## WHAT THIS TASK INVOLVES
Everything in the data below is left aside except the lines from the one containing "DVE n=3 only." through the one containing "13. Space and"; repeat those exactly.

## DATA EXTRACTS
════════════════════

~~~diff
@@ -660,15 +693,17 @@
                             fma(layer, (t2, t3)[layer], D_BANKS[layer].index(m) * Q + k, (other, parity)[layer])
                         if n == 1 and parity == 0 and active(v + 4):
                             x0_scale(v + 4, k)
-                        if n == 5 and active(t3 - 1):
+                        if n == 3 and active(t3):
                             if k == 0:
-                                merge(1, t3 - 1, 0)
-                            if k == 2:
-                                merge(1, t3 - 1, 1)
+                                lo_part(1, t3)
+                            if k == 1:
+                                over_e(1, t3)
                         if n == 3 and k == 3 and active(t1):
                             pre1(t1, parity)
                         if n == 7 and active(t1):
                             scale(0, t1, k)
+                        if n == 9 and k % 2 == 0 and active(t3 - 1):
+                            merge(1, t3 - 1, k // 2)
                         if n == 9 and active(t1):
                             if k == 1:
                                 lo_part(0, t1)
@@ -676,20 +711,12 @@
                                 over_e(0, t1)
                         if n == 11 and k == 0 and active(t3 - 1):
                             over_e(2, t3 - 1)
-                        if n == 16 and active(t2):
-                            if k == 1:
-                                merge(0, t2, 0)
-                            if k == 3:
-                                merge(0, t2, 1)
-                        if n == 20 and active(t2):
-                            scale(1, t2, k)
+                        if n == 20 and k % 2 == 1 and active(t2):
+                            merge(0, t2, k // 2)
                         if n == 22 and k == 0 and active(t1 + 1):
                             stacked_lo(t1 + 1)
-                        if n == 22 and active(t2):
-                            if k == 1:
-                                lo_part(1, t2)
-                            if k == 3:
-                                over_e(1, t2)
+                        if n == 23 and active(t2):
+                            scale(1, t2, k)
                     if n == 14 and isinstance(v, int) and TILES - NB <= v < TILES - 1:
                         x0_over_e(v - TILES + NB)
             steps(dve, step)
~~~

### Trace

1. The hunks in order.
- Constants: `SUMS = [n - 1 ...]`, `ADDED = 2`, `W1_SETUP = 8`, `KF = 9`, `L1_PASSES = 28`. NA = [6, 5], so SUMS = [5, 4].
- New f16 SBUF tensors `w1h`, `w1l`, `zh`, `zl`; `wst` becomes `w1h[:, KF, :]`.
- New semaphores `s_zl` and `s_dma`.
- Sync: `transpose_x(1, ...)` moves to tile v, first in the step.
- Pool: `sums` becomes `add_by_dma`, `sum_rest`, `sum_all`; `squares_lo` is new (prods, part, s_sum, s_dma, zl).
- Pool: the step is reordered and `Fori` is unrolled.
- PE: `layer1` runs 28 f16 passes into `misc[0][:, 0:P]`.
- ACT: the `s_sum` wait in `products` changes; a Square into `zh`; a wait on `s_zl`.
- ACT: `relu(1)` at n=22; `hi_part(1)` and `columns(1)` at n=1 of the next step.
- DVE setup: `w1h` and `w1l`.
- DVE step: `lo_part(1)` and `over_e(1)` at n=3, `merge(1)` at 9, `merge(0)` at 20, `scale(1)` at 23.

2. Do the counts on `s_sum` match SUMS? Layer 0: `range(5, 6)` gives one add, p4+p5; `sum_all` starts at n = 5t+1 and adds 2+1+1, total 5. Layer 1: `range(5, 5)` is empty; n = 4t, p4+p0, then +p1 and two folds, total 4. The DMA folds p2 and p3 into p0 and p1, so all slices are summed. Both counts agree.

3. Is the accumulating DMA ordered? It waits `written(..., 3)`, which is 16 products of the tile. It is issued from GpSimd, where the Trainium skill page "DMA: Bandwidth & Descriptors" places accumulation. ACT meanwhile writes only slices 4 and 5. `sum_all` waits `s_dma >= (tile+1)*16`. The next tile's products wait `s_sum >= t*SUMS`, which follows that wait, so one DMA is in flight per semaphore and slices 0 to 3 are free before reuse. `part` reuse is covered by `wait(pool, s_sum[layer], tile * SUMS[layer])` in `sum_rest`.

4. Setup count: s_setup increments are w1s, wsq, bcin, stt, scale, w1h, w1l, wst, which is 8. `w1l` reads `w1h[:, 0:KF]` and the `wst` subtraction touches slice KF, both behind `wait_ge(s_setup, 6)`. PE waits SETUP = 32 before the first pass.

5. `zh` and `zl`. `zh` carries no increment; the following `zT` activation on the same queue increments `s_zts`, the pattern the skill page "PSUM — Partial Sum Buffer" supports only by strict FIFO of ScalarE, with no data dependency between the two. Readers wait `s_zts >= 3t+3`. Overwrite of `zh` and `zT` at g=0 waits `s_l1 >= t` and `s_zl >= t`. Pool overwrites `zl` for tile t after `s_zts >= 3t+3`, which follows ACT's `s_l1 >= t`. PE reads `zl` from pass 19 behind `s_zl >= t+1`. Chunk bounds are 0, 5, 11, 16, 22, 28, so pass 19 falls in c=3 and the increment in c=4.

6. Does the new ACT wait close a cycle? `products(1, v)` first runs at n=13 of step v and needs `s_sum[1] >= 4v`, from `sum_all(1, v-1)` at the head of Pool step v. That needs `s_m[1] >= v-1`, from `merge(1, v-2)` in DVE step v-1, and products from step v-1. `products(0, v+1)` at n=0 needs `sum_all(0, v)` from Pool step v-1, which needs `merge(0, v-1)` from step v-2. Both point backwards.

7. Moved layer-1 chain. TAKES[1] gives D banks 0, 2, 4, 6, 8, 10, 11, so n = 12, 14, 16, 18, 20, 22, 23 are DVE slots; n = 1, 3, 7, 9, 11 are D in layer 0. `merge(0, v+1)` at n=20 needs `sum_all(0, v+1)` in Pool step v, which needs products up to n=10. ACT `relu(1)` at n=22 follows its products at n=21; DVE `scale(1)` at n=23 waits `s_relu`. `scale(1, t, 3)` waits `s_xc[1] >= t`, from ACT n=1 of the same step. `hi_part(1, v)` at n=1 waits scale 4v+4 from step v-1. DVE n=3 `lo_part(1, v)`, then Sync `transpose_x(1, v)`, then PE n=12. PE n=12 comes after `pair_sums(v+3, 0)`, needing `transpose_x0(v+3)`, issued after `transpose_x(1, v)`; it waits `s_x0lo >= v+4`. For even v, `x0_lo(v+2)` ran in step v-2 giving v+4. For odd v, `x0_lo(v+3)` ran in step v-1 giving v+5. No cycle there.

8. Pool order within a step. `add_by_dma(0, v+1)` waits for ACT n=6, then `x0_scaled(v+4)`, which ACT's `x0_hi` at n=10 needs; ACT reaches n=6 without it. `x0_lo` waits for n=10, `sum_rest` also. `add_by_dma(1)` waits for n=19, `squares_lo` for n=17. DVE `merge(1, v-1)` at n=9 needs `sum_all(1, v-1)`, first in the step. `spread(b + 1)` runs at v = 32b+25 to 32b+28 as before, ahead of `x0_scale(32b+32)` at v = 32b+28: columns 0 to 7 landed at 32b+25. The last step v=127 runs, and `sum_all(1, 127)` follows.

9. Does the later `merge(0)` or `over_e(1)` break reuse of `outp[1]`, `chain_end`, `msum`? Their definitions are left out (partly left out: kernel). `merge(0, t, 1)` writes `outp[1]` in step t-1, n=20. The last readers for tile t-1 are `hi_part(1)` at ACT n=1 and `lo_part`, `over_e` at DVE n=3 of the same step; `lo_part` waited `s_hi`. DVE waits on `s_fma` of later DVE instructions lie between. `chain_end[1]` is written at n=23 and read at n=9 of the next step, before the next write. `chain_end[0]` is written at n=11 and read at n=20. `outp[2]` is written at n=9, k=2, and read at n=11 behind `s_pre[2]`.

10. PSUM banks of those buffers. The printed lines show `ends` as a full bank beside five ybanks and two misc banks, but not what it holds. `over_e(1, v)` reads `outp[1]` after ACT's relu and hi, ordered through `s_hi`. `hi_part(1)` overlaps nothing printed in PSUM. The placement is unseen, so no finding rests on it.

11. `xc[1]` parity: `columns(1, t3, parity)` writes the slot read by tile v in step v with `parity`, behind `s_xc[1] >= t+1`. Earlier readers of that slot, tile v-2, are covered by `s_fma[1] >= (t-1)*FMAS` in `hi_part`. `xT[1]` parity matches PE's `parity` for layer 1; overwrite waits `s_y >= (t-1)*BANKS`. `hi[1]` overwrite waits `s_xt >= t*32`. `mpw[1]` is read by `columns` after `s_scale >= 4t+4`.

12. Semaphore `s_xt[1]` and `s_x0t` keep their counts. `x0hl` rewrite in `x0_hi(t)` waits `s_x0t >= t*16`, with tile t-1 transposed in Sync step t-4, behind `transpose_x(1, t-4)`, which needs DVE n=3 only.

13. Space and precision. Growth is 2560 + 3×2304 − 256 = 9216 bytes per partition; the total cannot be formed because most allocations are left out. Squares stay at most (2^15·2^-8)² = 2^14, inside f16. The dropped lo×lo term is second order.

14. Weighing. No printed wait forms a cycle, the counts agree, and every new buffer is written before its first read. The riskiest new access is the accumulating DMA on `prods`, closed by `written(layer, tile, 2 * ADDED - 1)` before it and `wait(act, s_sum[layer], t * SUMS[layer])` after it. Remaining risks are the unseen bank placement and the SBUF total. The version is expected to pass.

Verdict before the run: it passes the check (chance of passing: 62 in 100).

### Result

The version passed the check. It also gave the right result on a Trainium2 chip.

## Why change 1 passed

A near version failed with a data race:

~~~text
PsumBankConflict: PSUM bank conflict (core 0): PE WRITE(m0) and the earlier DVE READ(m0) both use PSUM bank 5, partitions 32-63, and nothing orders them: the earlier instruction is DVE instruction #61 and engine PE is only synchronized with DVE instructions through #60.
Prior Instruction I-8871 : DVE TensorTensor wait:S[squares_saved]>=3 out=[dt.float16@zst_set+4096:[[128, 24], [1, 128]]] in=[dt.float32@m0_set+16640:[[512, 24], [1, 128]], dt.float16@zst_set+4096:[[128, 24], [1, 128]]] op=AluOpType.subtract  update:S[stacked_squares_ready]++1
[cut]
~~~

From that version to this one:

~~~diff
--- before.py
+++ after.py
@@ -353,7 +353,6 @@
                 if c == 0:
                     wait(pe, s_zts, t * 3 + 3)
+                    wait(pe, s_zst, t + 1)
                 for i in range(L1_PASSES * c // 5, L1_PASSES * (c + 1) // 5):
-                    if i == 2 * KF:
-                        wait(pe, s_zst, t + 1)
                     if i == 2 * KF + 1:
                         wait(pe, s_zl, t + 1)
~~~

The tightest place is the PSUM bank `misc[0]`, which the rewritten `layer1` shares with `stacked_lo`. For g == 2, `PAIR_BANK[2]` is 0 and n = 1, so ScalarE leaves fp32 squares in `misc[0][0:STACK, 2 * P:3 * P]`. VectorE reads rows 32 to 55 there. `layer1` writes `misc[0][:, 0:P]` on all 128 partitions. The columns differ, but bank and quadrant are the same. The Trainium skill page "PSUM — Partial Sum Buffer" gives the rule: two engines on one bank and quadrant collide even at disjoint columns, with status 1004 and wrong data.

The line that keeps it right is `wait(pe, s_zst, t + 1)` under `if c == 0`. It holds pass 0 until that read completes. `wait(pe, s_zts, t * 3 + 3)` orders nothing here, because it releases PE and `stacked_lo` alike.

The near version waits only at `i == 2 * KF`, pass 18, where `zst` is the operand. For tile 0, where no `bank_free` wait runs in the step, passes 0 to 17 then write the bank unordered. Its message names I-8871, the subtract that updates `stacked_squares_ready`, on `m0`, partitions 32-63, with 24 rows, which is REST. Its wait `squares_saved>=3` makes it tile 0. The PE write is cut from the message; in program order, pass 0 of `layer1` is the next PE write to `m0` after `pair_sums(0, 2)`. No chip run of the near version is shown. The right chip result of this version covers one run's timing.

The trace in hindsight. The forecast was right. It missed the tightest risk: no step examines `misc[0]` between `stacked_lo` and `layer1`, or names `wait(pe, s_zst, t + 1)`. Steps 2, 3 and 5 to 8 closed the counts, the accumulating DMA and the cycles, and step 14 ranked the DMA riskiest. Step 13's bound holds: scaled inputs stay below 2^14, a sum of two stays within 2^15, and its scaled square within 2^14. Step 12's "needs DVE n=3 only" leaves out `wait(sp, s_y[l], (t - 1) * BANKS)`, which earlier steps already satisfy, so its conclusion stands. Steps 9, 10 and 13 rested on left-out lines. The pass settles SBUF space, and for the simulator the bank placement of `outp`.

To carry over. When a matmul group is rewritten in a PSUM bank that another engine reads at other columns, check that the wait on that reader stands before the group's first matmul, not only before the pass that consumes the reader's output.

════════════════════

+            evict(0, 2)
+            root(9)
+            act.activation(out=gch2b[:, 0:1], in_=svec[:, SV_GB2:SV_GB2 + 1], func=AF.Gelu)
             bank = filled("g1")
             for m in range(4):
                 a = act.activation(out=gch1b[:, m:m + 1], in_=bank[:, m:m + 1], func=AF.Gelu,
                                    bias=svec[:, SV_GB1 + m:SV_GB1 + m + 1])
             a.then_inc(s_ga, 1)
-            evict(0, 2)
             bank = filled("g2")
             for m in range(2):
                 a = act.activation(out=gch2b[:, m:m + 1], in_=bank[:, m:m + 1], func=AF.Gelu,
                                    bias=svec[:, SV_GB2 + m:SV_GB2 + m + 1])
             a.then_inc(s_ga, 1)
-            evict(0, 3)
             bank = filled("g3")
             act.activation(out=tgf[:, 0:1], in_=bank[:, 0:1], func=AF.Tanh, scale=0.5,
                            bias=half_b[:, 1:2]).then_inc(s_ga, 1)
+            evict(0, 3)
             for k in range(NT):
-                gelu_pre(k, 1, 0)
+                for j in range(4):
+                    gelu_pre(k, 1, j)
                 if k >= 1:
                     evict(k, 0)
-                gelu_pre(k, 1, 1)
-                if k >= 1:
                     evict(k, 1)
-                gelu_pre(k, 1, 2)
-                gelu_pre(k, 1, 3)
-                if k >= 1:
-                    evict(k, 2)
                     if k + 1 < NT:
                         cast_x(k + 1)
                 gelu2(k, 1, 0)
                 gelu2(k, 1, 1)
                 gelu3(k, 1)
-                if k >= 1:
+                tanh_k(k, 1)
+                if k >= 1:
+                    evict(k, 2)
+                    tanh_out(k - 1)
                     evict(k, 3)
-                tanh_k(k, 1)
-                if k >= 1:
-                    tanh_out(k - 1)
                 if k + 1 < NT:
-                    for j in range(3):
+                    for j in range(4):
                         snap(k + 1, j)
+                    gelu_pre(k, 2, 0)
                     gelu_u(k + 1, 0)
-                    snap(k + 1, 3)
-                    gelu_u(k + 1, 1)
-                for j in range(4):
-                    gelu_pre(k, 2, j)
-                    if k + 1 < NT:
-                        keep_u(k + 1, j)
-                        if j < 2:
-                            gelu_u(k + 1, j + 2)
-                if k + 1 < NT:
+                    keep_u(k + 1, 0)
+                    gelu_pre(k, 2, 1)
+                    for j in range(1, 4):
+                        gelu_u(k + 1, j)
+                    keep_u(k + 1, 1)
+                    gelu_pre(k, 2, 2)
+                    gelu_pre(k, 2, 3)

════════════════════

## RESULT OF THE EXERCISE
12. Semaphore `s_xt[1]` and `s_x0t` keep their counts. `x0hl` rewrite in `x0_hi(t)` waits `s_x0t >= t*16`, with tile t-1 transposed in Sync step t-4, behind `transpose_x(1, t-4)`, which needs DVE n=3 only.

13. Space and precision. Growth is 2560 + 3×2304 − 256 = 9216 bytes per partition; the total cannot be formed because most allocations are left out. Squares stay at most (2^15·2^-8)² = 2^14, inside f16. The dropped lo×lo term is second order.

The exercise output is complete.